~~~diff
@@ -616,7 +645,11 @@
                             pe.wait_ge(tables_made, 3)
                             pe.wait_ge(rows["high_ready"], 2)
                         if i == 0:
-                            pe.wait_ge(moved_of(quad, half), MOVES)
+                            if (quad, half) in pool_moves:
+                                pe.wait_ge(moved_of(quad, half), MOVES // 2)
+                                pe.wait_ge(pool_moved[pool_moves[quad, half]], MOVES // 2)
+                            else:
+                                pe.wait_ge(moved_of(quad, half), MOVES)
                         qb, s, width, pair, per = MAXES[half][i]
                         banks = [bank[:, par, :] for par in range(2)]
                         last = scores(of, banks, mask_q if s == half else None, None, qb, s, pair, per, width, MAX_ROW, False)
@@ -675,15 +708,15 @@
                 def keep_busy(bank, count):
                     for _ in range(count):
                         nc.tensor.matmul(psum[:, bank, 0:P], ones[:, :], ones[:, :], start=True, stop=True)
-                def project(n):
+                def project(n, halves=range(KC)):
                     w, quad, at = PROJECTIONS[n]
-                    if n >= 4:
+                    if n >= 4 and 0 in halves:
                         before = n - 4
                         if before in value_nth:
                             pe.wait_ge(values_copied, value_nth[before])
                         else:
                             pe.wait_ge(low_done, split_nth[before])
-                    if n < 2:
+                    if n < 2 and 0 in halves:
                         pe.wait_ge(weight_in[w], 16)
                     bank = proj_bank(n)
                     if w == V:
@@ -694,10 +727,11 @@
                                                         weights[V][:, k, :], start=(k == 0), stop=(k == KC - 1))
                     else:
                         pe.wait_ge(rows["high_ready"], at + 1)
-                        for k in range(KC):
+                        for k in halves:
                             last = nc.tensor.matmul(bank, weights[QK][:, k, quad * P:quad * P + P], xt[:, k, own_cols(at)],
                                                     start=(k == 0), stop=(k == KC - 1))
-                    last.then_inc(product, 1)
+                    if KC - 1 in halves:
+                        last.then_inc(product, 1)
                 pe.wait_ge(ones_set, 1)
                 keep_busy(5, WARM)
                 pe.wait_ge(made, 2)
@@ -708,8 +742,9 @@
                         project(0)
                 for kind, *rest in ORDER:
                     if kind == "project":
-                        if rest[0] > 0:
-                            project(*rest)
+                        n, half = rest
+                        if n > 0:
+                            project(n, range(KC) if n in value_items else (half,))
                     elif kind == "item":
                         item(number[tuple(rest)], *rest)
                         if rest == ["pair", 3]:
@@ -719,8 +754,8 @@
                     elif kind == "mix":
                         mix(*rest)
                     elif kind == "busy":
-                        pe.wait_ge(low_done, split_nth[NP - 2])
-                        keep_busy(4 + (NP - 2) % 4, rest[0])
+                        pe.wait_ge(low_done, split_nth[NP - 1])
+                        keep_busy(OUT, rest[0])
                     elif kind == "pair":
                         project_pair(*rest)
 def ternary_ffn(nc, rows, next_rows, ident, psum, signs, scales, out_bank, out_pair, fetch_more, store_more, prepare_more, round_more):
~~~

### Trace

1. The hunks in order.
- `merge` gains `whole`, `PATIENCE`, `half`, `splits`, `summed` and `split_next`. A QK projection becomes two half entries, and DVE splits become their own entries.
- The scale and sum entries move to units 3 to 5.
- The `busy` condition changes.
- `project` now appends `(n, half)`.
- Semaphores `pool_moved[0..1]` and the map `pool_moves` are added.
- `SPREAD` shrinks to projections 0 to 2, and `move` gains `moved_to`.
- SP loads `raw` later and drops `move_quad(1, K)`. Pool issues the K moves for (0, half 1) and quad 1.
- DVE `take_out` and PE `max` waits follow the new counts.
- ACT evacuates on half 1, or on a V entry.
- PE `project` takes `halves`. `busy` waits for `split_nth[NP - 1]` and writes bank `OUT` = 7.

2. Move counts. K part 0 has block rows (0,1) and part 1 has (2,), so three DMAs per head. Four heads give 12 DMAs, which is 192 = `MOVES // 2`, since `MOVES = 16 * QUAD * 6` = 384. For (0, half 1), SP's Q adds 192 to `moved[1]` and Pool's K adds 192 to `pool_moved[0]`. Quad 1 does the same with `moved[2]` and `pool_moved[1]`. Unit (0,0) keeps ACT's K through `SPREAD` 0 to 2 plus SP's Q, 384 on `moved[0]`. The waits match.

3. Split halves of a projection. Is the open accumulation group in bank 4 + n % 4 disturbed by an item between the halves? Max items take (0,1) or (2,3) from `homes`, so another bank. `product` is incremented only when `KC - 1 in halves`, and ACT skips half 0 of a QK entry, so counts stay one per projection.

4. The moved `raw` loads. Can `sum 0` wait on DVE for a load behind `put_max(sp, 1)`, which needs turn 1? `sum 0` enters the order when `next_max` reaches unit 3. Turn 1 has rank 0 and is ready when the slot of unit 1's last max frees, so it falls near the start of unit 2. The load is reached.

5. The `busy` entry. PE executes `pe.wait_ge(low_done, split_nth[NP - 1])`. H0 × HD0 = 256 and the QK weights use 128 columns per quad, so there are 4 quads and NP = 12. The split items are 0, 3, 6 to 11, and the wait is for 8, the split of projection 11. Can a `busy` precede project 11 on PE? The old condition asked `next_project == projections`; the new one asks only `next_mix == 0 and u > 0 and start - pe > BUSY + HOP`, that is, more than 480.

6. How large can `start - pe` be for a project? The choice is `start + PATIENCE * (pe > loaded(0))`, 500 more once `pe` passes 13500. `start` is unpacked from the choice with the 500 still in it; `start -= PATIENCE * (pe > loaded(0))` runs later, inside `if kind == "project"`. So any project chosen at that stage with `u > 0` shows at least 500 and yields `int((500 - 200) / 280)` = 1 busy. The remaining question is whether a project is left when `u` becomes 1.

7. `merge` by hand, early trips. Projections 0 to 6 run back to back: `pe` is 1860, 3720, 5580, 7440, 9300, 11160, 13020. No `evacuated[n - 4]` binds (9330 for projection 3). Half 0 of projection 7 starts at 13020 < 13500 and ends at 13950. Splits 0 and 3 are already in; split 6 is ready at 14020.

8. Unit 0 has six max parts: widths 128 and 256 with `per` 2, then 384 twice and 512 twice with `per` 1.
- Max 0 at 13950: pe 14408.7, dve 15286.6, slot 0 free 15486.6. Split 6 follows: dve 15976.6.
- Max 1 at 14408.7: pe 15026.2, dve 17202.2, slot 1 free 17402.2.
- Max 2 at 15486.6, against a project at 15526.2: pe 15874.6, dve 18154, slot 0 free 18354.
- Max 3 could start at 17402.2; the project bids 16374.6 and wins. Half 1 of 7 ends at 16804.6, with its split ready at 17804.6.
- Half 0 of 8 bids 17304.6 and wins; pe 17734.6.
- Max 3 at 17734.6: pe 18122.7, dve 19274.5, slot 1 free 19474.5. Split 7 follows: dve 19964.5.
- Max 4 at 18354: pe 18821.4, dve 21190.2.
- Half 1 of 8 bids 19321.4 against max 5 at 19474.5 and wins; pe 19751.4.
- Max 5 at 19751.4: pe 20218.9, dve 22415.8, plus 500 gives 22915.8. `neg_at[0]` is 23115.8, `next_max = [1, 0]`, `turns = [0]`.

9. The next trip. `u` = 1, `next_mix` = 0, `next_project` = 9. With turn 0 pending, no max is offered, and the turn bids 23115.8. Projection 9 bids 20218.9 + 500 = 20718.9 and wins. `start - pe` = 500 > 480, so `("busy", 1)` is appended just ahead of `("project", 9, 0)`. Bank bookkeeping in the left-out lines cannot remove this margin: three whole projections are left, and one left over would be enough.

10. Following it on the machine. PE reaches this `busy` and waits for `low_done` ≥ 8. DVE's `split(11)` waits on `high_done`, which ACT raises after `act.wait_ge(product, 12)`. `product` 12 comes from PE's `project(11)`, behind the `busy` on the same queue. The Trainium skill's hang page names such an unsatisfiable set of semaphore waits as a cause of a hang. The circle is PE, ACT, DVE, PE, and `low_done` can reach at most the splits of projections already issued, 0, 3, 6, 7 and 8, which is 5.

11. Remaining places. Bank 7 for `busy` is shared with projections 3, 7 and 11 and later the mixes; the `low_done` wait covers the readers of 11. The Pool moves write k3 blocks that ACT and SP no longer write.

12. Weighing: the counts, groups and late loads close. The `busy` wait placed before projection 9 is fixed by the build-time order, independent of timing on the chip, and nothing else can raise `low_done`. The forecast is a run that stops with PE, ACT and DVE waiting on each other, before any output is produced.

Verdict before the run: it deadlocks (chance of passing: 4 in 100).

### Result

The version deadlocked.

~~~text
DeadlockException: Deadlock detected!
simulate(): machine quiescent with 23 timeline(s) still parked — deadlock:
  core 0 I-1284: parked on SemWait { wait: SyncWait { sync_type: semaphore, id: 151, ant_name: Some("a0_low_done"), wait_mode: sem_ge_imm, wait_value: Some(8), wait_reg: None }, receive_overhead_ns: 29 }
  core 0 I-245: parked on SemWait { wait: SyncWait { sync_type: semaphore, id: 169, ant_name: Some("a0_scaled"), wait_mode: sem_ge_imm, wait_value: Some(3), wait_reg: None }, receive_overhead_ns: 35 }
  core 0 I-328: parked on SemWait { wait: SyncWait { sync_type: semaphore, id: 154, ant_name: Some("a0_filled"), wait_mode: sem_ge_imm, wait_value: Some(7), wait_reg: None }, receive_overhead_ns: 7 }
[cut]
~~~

==

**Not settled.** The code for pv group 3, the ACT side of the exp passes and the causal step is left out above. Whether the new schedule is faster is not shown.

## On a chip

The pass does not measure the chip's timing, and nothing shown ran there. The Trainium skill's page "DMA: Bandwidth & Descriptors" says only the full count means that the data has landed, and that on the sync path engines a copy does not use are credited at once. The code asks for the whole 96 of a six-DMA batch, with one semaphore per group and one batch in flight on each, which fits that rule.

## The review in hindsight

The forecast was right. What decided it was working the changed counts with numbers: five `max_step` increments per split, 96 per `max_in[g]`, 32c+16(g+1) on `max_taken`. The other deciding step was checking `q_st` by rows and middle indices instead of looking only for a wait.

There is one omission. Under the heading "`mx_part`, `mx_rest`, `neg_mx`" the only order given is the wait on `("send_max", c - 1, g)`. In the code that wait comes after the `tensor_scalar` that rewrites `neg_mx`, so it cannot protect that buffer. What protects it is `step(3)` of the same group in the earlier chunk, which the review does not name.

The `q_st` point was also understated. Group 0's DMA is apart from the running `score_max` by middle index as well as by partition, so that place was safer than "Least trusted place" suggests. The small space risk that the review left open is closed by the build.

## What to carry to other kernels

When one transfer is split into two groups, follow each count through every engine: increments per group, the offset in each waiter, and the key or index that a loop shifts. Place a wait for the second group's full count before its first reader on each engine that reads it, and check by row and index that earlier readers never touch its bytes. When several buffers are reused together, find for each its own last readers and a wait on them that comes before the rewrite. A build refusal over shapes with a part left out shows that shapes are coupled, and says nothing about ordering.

■ TASK TO CARRY OUT
Go through the data above and find the lines with the word "slot". Copy each of those lines.

■ SOLUTION TO THE EXERCISE
4. The moved `raw` loads. Can `sum 0` wait on DVE for a load behind `put_max(sp, 1)`, which needs turn 1? `sum 0` enters the order when `next_max` reaches unit 3. Turn 1 has rank 0 and is ready when the slot of unit 1's last max frees, so it falls near the start of unit 2. The load is reached.
- Max 0 at 13950: pe 14408.7, dve 15286.6, slot 0 free 15486.6. Split 6 follows: dve 15976.6.
- Max 1 at 14408.7: pe 15026.2, dve 17202.2, slot 1 free 17402.2.
- Max 2 at 15486.6, against a project at 15526.2: pe 15874.6, dve 18154, slot 0 free 18354.
- Max 3 at 17734.6: pe 18122.7, dve 19274.5, slot 1 free 19474.5. Split 7 follows: dve 19964.5.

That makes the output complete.